Sin embargo, las sociedades actuales distan mucho de esa «utopía». En alguna entrevista, Zygmunt Bauman manifestó que el salto de la modernidad a la posmodernidad no era más que el paso de la inane certidumbre a la incertidumbre mortificante. Las instituciones sobre las que se edificaba la modernidad, otrora rigurosas, sólidas y perpetuas, se transforman abruptamente (por no decir que se diluyen) con el vertiginoso devenir de los fenómenos contemporáneos: la irrupción de la tecnología, la globalización económica, la cultura del consumo, etc. Por ponerlo en palabras de Marshall Berman citando a su vez a Karl Marx, lo que antes era sólido, ahora se desvanece en el aire.   


Quizás esta sea una buena razón para explicar el drama existencial de las nuevas generaciones. Dicen que los seres humanos somos seres de costumbre y que en nuestra esencia se encuentra la facilidad para adaptarnos a los nuevos entornos. Pero despojarnos de más de un siglo de certidumbre, de normalización, de tradición, es complejo. Creería, por el contrario, que también tenemos una disposición natural para aferrarnos a lo establecido, a lo que siempre ha sido, a lo que hemos conocido y experimentado. El futuro produce temor, precisamente, porque no sabemos cómo será. El pasado, aunque nostálgico, nos recubre con su manto protector. En él no hay novedades, ni sorpresas, ni sobresaltos inesperados.

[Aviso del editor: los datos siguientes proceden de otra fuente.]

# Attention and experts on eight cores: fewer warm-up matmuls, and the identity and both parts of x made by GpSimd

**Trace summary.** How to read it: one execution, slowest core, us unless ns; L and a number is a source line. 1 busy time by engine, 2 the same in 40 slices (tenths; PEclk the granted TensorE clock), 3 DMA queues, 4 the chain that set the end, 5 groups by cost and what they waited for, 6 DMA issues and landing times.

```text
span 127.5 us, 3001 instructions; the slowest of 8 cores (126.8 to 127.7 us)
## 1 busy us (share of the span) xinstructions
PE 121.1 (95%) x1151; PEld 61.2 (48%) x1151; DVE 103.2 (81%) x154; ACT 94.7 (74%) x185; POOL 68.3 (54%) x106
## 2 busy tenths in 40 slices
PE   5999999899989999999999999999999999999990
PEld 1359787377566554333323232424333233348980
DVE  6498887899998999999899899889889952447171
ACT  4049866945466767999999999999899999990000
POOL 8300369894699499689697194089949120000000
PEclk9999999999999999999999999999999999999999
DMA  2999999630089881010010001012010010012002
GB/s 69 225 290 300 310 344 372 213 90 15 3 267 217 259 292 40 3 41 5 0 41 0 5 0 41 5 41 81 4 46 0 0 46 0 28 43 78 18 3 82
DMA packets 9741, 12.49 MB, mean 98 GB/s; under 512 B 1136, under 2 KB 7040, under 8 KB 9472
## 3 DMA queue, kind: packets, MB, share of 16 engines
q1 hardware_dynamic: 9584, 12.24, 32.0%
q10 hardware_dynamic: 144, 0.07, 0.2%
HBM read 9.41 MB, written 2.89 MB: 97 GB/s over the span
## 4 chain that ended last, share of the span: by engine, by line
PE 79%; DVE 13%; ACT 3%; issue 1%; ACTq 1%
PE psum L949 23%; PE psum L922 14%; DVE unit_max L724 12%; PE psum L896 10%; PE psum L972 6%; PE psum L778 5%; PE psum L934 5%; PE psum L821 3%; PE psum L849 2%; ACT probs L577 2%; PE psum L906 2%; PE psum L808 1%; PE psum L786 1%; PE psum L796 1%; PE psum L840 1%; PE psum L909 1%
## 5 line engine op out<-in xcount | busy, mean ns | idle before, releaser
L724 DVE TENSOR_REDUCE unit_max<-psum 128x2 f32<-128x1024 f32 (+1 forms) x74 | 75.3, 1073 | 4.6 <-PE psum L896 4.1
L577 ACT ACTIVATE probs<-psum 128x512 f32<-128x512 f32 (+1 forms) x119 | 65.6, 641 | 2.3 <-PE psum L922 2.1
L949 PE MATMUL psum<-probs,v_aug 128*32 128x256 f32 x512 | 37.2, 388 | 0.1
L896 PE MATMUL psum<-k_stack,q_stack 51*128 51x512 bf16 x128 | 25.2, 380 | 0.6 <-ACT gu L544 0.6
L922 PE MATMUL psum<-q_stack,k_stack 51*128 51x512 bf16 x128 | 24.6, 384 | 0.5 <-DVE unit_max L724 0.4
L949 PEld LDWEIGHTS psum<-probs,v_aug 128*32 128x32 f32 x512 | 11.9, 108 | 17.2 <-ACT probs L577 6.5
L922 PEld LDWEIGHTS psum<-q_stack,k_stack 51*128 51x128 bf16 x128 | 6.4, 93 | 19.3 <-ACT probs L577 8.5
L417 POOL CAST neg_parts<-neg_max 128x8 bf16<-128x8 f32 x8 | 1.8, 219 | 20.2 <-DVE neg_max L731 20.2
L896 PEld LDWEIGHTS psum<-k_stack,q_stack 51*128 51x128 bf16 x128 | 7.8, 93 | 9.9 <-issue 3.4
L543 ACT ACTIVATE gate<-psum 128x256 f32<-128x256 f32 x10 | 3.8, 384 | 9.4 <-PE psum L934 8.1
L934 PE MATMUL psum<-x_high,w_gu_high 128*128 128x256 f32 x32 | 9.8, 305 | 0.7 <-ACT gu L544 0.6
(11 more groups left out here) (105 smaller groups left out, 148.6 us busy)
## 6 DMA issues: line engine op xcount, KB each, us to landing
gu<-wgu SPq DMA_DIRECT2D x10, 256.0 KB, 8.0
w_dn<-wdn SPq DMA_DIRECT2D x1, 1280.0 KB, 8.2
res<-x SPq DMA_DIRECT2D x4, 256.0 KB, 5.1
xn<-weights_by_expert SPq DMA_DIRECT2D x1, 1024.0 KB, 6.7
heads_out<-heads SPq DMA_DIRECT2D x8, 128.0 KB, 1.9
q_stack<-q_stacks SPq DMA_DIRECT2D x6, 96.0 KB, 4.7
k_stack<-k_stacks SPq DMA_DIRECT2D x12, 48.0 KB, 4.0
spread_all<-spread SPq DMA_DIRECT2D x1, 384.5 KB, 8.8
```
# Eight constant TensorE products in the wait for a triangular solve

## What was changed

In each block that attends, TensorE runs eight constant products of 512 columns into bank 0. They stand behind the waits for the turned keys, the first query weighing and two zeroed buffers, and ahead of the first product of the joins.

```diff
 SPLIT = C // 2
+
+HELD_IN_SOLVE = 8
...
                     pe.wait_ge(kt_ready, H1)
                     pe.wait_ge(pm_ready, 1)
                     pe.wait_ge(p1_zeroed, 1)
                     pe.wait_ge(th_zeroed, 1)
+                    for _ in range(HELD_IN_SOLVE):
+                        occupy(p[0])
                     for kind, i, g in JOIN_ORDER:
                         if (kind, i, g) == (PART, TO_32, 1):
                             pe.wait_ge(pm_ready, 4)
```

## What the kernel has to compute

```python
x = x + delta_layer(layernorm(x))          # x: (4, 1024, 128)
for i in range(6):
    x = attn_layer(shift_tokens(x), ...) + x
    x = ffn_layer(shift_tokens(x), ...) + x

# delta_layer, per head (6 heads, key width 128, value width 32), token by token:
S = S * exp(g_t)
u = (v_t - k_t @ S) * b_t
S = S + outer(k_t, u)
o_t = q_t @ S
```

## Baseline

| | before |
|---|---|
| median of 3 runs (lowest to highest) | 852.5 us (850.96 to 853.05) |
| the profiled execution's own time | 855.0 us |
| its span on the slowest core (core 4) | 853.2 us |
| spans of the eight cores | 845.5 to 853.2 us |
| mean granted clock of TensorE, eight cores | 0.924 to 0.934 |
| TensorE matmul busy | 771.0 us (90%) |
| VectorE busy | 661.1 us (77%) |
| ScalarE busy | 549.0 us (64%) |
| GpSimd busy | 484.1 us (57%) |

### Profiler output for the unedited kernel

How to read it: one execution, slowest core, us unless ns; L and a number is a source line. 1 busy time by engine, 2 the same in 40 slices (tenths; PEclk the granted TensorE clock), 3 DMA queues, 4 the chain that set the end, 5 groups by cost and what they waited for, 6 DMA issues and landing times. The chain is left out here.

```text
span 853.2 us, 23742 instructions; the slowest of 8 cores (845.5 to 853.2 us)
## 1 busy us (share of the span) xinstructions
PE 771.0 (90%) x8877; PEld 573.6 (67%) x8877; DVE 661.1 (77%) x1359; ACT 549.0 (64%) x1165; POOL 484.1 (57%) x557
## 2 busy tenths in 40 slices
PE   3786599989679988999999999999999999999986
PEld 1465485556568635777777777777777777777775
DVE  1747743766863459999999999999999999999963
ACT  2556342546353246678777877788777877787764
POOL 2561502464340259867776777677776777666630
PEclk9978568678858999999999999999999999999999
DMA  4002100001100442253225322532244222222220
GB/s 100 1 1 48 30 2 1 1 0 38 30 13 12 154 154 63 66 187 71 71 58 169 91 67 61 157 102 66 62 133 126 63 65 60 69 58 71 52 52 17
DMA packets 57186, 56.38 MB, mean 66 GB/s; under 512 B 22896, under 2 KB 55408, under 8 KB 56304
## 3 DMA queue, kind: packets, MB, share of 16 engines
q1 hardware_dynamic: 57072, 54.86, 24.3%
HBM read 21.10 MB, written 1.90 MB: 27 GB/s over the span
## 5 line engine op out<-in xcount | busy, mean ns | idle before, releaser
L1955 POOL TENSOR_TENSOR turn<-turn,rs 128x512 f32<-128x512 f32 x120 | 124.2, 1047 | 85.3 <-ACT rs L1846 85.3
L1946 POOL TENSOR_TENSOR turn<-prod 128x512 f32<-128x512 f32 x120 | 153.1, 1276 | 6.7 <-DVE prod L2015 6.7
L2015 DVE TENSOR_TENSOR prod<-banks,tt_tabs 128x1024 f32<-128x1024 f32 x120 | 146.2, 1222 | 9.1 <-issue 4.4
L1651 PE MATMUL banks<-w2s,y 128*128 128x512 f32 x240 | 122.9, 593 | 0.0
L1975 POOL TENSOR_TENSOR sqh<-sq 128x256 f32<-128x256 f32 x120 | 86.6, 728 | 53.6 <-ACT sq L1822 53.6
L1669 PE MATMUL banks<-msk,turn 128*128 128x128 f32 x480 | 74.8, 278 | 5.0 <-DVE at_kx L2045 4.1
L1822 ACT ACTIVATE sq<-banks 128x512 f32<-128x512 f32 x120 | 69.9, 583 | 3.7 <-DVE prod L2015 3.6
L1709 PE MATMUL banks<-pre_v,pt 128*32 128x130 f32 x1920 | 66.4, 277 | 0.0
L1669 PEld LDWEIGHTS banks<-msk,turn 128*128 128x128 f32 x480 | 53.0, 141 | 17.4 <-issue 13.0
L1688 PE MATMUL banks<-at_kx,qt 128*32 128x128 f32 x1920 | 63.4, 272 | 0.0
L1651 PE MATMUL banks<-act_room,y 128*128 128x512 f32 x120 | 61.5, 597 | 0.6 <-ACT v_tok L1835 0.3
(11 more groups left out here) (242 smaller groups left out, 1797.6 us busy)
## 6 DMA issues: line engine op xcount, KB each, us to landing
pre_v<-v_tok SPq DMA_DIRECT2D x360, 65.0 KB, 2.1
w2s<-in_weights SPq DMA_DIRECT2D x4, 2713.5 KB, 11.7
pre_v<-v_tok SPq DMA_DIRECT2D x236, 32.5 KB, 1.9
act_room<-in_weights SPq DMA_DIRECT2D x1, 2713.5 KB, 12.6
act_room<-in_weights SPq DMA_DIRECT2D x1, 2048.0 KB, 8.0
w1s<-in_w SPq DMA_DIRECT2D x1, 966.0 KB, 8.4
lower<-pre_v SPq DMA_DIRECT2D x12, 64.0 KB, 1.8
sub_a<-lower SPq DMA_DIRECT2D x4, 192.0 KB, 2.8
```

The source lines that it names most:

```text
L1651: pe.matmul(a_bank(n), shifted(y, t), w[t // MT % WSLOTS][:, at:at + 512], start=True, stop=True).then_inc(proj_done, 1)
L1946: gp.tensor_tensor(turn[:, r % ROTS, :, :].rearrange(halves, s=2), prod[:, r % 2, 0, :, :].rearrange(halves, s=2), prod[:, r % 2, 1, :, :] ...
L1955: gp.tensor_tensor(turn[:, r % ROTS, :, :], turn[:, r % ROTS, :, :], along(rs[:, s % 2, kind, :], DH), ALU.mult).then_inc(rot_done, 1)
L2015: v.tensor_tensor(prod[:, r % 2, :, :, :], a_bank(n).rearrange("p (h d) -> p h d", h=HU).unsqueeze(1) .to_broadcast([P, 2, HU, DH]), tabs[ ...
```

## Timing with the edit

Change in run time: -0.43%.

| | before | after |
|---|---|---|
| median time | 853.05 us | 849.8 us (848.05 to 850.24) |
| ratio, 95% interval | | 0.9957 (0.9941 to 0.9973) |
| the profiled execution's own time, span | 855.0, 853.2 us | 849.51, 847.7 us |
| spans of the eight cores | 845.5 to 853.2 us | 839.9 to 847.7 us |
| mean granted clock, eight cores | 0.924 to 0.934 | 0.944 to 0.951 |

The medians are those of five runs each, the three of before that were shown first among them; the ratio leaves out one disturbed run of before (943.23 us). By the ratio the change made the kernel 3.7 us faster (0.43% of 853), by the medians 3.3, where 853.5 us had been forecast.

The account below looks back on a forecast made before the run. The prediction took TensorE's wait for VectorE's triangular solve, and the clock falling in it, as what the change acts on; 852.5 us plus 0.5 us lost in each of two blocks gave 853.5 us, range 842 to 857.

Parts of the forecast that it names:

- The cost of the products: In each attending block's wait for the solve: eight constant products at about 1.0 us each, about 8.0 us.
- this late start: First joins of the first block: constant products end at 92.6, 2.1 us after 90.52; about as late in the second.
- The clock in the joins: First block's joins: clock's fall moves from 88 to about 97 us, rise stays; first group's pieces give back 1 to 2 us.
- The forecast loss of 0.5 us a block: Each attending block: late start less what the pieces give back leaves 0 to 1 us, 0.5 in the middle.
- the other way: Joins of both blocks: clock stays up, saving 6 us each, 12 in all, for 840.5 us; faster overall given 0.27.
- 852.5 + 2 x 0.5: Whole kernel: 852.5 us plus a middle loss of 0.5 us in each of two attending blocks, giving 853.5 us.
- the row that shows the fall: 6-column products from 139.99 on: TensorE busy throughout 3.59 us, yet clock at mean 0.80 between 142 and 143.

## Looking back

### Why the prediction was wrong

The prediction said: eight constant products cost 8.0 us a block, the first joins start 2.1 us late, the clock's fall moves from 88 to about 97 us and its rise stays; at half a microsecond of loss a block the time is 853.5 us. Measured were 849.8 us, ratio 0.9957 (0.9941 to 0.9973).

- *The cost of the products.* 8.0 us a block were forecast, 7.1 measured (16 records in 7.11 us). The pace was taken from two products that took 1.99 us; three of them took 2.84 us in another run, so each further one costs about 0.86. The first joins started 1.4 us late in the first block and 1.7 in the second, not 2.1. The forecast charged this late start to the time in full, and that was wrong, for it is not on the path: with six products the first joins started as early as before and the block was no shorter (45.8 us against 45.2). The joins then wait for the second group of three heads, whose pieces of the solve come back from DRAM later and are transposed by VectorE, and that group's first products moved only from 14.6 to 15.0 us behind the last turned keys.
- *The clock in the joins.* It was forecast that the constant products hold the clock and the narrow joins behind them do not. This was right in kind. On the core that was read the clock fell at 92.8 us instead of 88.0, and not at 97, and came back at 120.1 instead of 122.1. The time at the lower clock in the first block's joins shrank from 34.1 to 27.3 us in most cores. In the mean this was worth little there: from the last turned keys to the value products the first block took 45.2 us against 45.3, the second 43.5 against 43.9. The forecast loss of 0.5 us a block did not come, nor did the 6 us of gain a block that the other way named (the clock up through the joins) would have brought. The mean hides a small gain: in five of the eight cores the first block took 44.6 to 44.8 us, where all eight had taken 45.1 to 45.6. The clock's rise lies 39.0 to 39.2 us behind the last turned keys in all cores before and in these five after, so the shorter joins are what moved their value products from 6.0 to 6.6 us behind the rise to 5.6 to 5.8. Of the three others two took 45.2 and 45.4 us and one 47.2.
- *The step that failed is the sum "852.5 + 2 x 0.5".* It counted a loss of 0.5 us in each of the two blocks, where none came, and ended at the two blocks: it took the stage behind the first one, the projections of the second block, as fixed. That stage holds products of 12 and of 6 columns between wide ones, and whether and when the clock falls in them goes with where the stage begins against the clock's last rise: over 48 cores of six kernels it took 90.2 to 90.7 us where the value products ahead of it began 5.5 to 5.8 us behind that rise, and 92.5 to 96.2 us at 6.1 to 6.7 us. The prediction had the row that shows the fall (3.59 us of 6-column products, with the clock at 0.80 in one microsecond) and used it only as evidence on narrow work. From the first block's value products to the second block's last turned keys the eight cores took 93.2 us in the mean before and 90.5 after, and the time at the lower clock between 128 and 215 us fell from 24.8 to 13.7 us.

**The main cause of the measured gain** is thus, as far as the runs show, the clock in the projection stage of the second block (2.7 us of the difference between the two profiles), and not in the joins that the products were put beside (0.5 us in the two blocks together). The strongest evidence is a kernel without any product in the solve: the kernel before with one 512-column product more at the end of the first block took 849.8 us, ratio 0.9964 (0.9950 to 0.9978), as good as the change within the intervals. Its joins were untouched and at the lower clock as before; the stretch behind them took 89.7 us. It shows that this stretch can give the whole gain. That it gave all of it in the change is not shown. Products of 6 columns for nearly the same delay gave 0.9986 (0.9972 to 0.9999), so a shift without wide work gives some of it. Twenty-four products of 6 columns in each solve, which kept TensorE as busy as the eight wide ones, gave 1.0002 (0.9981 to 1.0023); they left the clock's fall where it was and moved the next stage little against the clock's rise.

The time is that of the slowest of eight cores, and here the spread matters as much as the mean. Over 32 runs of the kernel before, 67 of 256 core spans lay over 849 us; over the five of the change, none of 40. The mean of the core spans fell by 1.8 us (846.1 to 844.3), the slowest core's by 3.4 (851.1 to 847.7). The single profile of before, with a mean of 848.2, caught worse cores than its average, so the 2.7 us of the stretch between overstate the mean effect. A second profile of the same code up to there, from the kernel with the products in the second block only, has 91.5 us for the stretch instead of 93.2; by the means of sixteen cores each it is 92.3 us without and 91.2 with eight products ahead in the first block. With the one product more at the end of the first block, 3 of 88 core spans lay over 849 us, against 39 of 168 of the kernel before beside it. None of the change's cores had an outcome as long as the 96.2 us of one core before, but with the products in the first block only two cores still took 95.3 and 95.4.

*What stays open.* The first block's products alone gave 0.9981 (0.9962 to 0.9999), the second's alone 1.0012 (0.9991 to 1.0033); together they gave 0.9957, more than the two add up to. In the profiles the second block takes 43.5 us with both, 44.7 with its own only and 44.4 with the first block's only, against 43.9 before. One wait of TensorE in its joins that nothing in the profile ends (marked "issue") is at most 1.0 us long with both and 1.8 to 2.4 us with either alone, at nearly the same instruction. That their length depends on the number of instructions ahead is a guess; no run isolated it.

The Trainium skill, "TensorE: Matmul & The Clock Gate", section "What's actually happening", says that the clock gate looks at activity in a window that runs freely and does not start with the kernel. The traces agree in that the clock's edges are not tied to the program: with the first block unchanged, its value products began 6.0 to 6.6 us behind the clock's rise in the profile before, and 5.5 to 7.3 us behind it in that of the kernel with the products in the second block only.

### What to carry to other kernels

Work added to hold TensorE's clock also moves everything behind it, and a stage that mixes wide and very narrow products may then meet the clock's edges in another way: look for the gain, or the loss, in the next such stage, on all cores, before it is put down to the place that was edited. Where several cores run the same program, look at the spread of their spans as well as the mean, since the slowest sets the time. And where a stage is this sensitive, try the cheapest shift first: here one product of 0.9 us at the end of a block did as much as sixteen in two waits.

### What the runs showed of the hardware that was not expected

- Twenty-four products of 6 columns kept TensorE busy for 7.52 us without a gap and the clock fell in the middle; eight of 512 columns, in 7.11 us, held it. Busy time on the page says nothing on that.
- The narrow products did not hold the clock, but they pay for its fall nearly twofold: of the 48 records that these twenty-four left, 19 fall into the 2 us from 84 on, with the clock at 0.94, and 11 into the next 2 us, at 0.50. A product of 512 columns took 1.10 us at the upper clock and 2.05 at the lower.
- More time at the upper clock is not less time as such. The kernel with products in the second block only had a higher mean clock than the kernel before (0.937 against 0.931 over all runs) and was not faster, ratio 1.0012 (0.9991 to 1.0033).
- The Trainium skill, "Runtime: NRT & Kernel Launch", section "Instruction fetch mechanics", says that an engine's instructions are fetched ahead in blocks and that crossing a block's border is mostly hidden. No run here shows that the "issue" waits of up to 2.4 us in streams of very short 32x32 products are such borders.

Cambiar el mundo actual es una hazaña homérica. Aspirar a las viejas instituciones puede ser un despropósito. Las familias nucleares, el sistema educativo conductista, los trabajos formales e indefinidos, el matrimonio para toda la vida, no son más que entelequias en el imaginario colectivo o, al menos, excepciones a las reglas dominantes. Lejos de un juicio de valor sobre lo anterior, quiero recalcar la imposibilidad que tenemos para transformar un mundo que nos sobrepasa y que, en algunos casos, lo más revolucionario se encuentra dentro de nosotros. Aceptar que todo se transforma, y honrarlo, es un buen inicio.


Hay que aprender a vivir con la incertidumbre. Hoy en día, no sabemos exactamente que vendrá. Pero, de algún modo, así siempre ha sido la vida, llena de inseguridades, de dudas, de temores. La píldora de la modernidad, esa misma que nos imprime una obligación de encajar en el mundo, no es más que un remedio pasajero. En el fondo, quizás, la verdadera medicina la había prescrito Terencio hace más de 2.000 años: «soy un hombre, nada humano me es ajeno». Su lema nos recuerda que el solo hecho de existir comprende en sí mismo la limitación humana por intentar controlar el mundo exterior y su voluble devenir.


Es curioso que una de las máximas de la filosofía clásica provenga de un comediógrafo. Tal vez, la enseñanza sea que la vida, aún con todos sus temores, preocupaciones e incertidumbres, no hay que tomársela tan en serio. El sistema nos quiere atados a sus múltiples cadenas de producción: en lo personal, en lo familiar, en lo laboral, en lo social. Nos frustramos por no encajar en un mundo que no logramos comprender del todo, que cambia constantemente, y que no nos puede garantizar la certidumbre de un futuro promisorio. Vivimos con miedo del desempleo, la inflación, la ruptura, o la no aceptación de los demás. Creo que es necesario recordar a Terencio y reírnos de nuestra propia existencia. Ya lo dije algunas líneas atrás: es necesario aprender a abrazar la incertidumbre.


Recomendado de fin de semana: qué mejor dosis filosófica para reconocer aquello que podemos y no podemos controlar que las Meditaciones de Marco Aurelio, el emperador-filósofo.